1. AI risk assessment frameworks

In the last video of this chapter on AI risk management fundamentals we'll talk about risk assessment frameworks.

2. Formal risk assessments

We'll look at what risk assessments include, why they are important, and how they can provide guidance on structuring day-to-day risk management activities. Managing AI models requires a two-pronged approach toward risk. Formal, regular risk assessments must be combined with ongoing internal checks and balances. Let's first look at formal risk assessments in more detail.

3. What are the benefits?

Formal risk assessments are essential for several reasons. First, they establish a baseline understanding of the potential risks involved with the AI system. By involving diverse stakeholders, companies gain a more comprehensive perspective on these risks. Regular assessments also allow for adaptation of the AI system and its environment as circumstances change. This helps ensure the AI functions as intended, producing safe and reliable outputs. Finally, risk assessments help with legal and regulatory compliance, minimizing the risk of losses, penalties, and reputational damage.

4. Elements of a risk assessment

A comprehensive AI risk assessment has several elements. First, actors identify possible risks like privacy issues, biases, and security vulnerabilities. Then, they analyze how likely these risks are and how strong an impact they could have. Next, they evaluate risks based on how serious they are and the company's tolerance for risk. Lastly, they develop a strategy to manage, reduce, or eliminate the risks. Let's look at the role of formal risk assessments incorporated into the EU AI Act.

5. EU AI Act

In the EU AI Act adopted in March 2024, risk assessment is a cornerstone of regulating AI development and deployment. It gives clear guidance on when formal risk assessments are necessary. AI systems are first put into groups based on how risky they are. These groups are unacceptable risk, high risk, limited risk, and minimal risk. Companies apply specific risk mitigation strategies according to this classification. For high-risk AI systems, it requires a risk assessment and risk management system. For low-risk AI systems, it allows for alternative measures that could include following relevant codes of conduct.

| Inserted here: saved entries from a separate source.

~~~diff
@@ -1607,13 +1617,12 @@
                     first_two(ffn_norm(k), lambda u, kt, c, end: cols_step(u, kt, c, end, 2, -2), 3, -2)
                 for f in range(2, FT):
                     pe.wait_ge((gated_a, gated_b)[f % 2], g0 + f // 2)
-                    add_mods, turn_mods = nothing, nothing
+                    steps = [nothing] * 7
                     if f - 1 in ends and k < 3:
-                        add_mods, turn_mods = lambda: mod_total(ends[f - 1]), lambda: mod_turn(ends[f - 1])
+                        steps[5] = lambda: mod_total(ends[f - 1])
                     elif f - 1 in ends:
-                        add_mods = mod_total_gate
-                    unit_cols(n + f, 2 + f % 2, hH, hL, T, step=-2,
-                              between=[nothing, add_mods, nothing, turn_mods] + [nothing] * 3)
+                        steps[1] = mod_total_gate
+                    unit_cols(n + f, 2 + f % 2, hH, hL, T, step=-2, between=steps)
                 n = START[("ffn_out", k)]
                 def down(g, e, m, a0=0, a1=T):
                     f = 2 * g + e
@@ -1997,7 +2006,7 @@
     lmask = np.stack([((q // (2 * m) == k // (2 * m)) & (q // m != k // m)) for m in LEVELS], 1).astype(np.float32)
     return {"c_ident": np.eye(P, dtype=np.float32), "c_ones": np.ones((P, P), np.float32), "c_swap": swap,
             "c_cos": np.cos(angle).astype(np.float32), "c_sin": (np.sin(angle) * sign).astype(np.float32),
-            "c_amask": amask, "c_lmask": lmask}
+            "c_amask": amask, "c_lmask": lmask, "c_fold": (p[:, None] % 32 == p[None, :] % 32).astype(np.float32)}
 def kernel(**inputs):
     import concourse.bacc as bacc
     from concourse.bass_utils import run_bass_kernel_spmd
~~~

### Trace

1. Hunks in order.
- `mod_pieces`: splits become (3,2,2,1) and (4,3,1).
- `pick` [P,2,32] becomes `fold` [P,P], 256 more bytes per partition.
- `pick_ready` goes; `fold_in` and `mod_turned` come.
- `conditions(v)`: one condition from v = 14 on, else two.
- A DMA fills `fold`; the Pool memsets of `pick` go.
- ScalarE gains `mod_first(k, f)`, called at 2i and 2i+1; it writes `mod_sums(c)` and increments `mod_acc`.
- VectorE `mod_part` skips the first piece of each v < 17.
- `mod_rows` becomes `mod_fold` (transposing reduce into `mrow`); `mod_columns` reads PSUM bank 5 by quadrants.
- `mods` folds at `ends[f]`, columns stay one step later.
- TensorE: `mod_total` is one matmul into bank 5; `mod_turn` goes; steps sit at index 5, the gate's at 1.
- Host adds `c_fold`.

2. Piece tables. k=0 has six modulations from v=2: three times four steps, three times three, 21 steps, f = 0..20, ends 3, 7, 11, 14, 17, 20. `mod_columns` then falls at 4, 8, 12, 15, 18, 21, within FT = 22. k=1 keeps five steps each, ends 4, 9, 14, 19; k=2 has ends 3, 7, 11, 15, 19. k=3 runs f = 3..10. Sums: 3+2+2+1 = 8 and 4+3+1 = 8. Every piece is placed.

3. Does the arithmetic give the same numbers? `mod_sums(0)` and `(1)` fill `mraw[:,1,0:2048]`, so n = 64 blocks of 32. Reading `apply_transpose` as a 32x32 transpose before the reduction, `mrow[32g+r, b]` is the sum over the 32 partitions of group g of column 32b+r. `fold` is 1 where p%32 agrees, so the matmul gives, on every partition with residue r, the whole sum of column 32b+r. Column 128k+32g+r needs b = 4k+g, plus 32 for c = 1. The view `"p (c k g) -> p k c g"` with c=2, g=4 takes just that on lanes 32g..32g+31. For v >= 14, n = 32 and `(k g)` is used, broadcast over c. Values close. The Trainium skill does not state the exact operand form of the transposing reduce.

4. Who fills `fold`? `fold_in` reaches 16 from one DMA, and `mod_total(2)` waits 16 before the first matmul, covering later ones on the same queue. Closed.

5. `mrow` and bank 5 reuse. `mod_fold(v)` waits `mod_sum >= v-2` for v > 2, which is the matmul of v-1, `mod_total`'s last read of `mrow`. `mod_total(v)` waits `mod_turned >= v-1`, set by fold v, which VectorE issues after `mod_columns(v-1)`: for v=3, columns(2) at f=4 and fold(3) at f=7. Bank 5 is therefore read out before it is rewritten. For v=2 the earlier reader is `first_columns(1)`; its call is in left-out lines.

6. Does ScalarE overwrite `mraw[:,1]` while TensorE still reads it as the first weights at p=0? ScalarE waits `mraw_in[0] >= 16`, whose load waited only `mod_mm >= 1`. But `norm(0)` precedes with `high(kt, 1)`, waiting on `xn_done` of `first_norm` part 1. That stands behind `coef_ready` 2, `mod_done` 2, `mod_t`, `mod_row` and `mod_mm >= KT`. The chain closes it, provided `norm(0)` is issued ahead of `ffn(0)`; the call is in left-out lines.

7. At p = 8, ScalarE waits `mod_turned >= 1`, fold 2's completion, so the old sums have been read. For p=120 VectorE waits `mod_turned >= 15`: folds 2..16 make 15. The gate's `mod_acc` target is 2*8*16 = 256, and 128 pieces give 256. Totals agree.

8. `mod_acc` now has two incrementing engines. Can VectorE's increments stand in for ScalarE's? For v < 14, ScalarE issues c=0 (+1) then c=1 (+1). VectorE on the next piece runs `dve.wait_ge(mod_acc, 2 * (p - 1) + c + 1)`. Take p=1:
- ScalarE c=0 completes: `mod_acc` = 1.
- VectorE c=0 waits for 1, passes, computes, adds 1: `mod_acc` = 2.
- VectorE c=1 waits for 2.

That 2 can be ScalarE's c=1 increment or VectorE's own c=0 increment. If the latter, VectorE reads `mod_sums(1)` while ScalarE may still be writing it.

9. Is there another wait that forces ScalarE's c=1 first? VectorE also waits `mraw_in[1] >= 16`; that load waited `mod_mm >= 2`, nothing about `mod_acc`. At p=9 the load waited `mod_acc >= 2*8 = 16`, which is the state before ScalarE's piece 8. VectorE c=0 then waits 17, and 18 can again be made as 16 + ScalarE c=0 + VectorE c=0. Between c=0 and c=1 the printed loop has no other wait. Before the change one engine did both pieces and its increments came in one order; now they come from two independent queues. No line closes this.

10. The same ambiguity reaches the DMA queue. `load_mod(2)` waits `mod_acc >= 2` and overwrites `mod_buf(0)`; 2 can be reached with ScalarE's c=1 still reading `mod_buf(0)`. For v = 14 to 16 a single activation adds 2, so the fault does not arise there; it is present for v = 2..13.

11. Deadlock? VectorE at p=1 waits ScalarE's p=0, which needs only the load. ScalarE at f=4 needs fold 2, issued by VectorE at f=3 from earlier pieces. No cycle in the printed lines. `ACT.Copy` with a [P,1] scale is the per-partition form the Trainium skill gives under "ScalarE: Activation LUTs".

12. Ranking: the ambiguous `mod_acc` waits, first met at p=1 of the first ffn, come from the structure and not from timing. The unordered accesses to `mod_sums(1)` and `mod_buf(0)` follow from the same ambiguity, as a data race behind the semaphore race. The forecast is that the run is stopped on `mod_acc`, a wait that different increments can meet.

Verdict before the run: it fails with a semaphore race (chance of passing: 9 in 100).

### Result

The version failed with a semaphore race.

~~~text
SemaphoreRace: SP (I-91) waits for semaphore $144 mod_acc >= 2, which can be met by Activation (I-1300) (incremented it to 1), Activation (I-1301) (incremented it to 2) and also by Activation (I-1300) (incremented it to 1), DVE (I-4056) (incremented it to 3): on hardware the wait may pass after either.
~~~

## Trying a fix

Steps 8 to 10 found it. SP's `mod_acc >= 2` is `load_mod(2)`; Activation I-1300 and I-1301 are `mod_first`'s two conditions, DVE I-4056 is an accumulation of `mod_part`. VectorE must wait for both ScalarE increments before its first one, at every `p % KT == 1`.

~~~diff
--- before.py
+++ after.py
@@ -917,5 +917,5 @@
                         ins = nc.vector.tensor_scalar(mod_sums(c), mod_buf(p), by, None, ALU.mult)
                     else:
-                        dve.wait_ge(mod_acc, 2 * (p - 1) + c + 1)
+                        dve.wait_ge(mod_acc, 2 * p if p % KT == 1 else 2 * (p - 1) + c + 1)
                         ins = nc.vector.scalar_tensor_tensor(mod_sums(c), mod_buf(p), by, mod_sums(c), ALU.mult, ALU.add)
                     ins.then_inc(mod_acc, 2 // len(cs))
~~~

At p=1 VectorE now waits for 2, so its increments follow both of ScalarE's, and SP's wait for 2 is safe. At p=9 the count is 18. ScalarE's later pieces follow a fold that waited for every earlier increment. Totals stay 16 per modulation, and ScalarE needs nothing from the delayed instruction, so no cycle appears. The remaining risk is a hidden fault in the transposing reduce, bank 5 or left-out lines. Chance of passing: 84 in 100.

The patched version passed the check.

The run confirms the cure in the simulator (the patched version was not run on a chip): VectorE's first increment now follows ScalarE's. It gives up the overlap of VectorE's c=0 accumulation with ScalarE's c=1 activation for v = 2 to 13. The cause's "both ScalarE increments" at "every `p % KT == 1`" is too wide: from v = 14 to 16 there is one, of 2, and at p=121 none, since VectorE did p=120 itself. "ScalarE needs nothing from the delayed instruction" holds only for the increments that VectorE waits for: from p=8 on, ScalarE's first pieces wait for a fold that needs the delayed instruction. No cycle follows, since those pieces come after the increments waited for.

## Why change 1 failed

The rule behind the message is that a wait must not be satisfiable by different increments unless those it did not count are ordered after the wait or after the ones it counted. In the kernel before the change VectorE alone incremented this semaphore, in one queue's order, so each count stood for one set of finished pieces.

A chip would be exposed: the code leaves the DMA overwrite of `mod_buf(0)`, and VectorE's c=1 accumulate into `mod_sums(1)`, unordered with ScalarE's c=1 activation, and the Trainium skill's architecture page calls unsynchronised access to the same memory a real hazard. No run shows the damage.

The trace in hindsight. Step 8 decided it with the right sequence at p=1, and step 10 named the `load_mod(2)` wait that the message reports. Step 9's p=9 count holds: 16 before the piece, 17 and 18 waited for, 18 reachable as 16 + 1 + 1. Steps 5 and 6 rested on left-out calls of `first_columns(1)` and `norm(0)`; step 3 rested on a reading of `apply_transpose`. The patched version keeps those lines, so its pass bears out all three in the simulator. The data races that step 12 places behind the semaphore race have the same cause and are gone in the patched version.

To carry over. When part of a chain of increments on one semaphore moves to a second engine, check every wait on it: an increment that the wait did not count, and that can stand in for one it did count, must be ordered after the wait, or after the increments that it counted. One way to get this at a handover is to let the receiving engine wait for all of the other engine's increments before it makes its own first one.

6. Internal checks and balances

Now let's consider the other side of the coin, internal checks and balances. These provide continuous monitoring to catch emerging risks or unexpected model behavior. Ongoing checks are set based on the results of the formal risk assessment. One example of this concept is regular bias testing to identify unfair model outputs. A second is monitoring for unexpected model behavior to catch performance degradation. These ongoing checks act as an early warning system. Potential issues can be identified and addressed before they escalate into major problems. This fosters a safety-conscious culture and ensures proactive risk management as the AI system operates in the real world.

7. This isn't just about ticking boxes

Formal risk assessments provide a path for responsible AI development, while internal checks and balances act as the guardrails that keep you on the right track. This isn't just about ticking boxes. Effective AI risk management is a culture of continuous vigilance supported by formal controls. This holistic approach ensures that AI systems comply with current regulations, such as the EU AI Act. It helps them be adaptable to emerging challenges and unforeseen requirements. By combining formal risk assessments with day-to-day monitoring, organizations can take a crucial step toward building and maintaining resilient, innovative, and trustworthy AI applications.

8. Let's practice!

Now let's do some exercises to further practice these concepts!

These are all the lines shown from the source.